Gilberto Freyre, como num papo de alpendre

Esqueça por um instante a grandeza de Gilberto Freyre, um dos mais influentes pensadores brasileiros de todos os tempos. É bem difícil esquecer isso… mas o importante é que mesmo os grandes nomes da literatura brasileira não falam profundamente o tempo todo (ainda que até nas pequenas coisas e sem pompa nenhuma esses gênios alcancem profundidades). O caso é que o livro Perfil de Euclides e outros perfis (Global Editora) a gente lê como se estivesse sentado num alpendre, no fim de tarde mais gostoso que puder imaginar, ouvindo grandes histórias como se fossem meras curiosidades.

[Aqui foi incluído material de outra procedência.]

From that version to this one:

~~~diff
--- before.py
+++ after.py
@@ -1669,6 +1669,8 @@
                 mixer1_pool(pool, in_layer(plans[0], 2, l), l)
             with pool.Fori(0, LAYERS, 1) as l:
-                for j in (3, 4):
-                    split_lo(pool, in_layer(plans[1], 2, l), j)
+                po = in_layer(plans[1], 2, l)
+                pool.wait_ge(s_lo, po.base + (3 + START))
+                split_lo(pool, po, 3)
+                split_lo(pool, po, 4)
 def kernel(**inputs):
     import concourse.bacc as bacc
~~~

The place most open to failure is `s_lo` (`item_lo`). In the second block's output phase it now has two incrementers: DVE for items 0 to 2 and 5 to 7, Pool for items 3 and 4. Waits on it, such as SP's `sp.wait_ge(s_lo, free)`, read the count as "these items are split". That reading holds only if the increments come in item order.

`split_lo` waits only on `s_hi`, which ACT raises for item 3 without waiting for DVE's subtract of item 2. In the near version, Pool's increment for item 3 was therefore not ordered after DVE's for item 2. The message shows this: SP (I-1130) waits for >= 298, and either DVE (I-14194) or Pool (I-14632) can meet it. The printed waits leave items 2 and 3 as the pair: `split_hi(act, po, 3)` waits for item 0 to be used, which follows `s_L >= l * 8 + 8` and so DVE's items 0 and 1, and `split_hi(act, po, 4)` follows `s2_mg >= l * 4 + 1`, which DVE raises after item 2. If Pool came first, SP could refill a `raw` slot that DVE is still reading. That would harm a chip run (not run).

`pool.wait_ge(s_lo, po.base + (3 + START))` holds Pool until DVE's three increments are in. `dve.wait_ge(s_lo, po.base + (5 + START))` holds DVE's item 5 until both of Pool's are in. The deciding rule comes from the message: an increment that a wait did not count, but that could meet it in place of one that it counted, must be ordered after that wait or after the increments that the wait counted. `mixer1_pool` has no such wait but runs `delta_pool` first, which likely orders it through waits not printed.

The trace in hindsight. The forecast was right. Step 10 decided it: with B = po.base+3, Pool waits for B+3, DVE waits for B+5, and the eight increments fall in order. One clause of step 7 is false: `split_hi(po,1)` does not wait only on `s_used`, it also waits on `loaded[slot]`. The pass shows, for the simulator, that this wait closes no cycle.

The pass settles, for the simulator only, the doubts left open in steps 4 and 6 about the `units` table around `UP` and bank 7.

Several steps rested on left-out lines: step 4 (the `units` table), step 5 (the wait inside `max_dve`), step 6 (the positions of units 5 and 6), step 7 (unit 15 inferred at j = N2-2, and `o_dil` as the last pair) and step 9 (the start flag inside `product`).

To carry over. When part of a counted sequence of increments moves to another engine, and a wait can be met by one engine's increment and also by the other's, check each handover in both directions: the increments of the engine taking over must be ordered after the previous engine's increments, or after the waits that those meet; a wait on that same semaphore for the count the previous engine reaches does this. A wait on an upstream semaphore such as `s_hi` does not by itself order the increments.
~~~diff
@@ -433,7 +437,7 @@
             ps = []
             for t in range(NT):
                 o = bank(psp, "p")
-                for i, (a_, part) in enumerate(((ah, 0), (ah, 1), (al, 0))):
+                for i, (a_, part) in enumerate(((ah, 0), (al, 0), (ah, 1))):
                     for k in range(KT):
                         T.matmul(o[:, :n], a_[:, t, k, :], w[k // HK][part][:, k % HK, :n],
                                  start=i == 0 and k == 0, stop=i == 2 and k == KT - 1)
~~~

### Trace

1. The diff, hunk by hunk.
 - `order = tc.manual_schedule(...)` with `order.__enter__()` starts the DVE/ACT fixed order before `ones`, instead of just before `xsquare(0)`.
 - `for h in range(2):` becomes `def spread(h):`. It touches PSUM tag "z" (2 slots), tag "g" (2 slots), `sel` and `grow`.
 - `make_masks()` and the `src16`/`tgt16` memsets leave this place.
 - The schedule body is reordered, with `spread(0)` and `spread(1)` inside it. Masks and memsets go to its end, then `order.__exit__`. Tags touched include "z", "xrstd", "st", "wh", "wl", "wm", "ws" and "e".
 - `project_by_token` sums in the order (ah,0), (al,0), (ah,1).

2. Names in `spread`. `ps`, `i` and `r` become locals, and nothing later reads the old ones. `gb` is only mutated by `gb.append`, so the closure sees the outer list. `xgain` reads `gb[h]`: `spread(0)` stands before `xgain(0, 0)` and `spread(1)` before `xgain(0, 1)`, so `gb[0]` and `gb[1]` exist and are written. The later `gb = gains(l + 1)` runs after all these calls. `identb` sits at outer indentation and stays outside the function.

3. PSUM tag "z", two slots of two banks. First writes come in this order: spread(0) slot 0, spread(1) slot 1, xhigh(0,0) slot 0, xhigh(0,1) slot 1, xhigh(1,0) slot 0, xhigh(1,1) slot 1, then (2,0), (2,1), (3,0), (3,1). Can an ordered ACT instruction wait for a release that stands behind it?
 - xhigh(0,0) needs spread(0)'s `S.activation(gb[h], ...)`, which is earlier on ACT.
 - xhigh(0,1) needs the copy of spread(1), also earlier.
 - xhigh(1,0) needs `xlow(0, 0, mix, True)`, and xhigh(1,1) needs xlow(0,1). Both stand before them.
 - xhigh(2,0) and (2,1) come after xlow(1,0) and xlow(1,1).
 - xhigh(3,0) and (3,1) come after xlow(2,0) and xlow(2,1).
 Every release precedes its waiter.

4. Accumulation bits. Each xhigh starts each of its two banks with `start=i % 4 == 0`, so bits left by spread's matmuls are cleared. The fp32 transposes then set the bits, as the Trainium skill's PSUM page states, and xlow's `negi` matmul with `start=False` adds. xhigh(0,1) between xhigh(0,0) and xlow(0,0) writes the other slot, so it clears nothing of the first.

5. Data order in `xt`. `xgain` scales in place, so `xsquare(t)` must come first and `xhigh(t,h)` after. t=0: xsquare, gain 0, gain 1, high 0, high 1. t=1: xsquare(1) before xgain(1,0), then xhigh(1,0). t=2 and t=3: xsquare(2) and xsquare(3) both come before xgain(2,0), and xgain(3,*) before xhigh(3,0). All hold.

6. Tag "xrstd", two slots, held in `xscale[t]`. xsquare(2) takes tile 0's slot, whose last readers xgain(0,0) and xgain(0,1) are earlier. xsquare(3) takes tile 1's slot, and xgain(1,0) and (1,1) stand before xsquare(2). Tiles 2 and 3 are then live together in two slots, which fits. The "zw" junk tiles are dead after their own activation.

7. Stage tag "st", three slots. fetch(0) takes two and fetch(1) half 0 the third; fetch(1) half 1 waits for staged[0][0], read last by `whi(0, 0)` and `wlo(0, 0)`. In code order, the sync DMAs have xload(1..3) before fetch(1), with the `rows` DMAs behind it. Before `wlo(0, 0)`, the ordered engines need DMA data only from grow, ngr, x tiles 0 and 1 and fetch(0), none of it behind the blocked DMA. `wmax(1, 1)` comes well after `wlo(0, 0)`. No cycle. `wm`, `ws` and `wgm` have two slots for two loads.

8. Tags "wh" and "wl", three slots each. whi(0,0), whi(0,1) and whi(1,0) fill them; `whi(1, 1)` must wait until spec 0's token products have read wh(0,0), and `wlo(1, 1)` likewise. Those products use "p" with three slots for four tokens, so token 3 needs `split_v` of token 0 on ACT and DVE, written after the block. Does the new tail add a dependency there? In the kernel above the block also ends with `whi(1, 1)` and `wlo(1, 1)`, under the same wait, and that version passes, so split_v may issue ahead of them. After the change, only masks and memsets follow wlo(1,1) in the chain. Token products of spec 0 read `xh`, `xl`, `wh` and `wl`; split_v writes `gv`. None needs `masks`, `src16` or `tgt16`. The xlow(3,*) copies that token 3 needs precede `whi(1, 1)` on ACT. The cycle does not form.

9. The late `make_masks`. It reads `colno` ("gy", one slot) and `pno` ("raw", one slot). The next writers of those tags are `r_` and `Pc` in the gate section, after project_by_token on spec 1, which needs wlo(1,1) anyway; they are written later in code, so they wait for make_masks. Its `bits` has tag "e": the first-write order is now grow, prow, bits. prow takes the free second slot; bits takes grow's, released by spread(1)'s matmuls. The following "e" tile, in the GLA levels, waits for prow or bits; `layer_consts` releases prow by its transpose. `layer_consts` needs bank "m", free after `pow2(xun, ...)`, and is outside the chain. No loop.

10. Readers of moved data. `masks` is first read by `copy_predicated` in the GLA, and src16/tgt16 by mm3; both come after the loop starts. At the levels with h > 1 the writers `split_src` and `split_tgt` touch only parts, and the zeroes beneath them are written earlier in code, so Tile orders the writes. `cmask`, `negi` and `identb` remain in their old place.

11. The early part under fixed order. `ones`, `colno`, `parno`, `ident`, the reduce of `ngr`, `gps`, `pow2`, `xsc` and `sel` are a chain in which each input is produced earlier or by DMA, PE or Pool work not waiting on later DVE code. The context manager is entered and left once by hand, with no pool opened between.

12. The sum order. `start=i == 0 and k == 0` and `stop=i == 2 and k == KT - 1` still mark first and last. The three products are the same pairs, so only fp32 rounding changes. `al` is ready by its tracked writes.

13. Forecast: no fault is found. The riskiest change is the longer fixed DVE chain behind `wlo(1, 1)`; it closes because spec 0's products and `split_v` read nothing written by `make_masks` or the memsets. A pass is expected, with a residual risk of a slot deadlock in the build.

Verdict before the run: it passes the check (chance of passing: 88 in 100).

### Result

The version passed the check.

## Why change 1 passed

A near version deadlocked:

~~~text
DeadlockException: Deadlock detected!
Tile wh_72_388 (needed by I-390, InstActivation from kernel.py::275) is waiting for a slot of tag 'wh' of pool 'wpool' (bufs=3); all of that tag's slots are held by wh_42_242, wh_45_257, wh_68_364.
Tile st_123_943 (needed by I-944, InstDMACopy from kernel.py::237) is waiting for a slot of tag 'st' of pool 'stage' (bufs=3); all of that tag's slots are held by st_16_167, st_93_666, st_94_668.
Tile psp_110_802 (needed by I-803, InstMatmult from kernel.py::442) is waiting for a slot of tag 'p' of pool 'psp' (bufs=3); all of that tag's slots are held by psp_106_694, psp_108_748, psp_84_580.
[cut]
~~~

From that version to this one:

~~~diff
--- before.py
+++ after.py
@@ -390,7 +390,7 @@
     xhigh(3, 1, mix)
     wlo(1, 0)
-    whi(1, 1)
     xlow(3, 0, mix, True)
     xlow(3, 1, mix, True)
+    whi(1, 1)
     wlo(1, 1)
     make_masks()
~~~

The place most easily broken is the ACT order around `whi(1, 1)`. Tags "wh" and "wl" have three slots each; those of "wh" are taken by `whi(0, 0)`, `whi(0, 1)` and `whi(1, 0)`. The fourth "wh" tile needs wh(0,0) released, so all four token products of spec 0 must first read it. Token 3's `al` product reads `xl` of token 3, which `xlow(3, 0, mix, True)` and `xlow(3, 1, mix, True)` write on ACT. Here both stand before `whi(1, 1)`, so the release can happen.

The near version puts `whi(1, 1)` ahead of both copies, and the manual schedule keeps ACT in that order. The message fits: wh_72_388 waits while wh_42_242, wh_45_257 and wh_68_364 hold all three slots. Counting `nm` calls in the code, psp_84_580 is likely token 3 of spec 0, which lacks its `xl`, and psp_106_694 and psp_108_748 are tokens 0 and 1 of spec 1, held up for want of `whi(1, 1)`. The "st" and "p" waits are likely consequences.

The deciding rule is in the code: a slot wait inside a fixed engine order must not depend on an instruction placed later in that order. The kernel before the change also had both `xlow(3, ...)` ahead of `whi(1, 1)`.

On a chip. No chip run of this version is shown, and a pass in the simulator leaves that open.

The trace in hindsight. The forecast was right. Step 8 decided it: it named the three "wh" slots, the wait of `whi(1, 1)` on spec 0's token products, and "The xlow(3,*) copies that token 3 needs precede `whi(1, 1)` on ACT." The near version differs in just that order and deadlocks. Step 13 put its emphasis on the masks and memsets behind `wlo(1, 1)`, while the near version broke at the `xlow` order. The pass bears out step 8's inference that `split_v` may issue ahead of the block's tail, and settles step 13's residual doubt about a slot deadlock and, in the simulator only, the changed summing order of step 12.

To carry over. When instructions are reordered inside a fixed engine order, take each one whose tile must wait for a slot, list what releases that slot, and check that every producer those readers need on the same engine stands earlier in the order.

Por exemplo no perfil do poeta Manuel Bandeira. Os dois foram muito amigos, ambos nasceram no Recife, e a correspondência entre eles até rendeu o importante livro Cartas provincianas (Global Editora), a partir de um detalhado estudo da pesquisadora Silvana Morelli Dias.

Nessa habilidosa prosa de Freyre encontramos a história de um dos mais importantes poemas da obra de Bandeira. E, quando conta a história desse poema, Freyre revela muito sobre o próprio poeta e sobre si mesmo. A seguir, um trecho:

O admirador tem sempre alguma coisa de gato – aquela manha já célebre do gato, que parece estar somente agradando, afagando e fazendo festa à pessoa amada, quando na verdade está é se aproveitando dela para alisar o próprio pelo. Não me julgo exceção à regra geral. Conjugo o verbo “admirar” como todos os admiradores: aproveitando-me um pouco da glória da pessoa admirada; convencendo-me de que a admiro por causa das semelhanças, das afinidades, dos pontos de contato agradáveis. A mesma técnica voluptuosa do gato.

Sucede, no caso, que o poema em certo sentido mais brasileiro de Manuel Bandeira – “Evocação do Recife” – ele o escreveu porque eu pedi que ele o escrevesse. O poeta estranhou a princípio o pedido do provinciano. Estranhou que alguém lhe encomendasse um poema para uma edição especial de jornal como quem encomenda um pudim ou uma sobremesa para uma festa de bodas de ouro. Não estava acostumado – me escreveu de Santa Teresa – a encomendas dessas. Parece que teve vontade de não escrever poema nenhum para tal edição – que se tornou depois o Livro do Nordeste, organizado em 1925 para comemorar o primeiro centenário do Diário de Pernambuco. Mas um belo dia recebi “Evocação do Recife”.

Nesse tempo eu não conhecia pessoalmente Manuel Bandeira. Só de nome. Nem mesmo de retrato. E dos seus poemas – apenas uns três ou quatro. Entre eles, “Os sinos”, que até aprendi de cor:

Sino da Paixão

Bate bão-bão-bão.

Nossa amizade começou por carta. Começou com a carta que um dia recebi dele; que li com uma alegria enorme e que devo ter guardada entre os meus papéis mais queridos. Era uma carta cheia de simpatia pelos artigos meio líricos que eu andava então escrevendo no Diário de Pernambuco, num português ainda mais perro que o de hoje, português de quem tinha saído daqui quase menino para voltar homem feito, depois de cinco anos maciços de língua inglesa. Artigos sobre coisas de Pernambuco, do Recife, do Norte. Sobre a paisagem, sobre os nomes de rua, sobre a cozinha tradicional do norte do Brasil.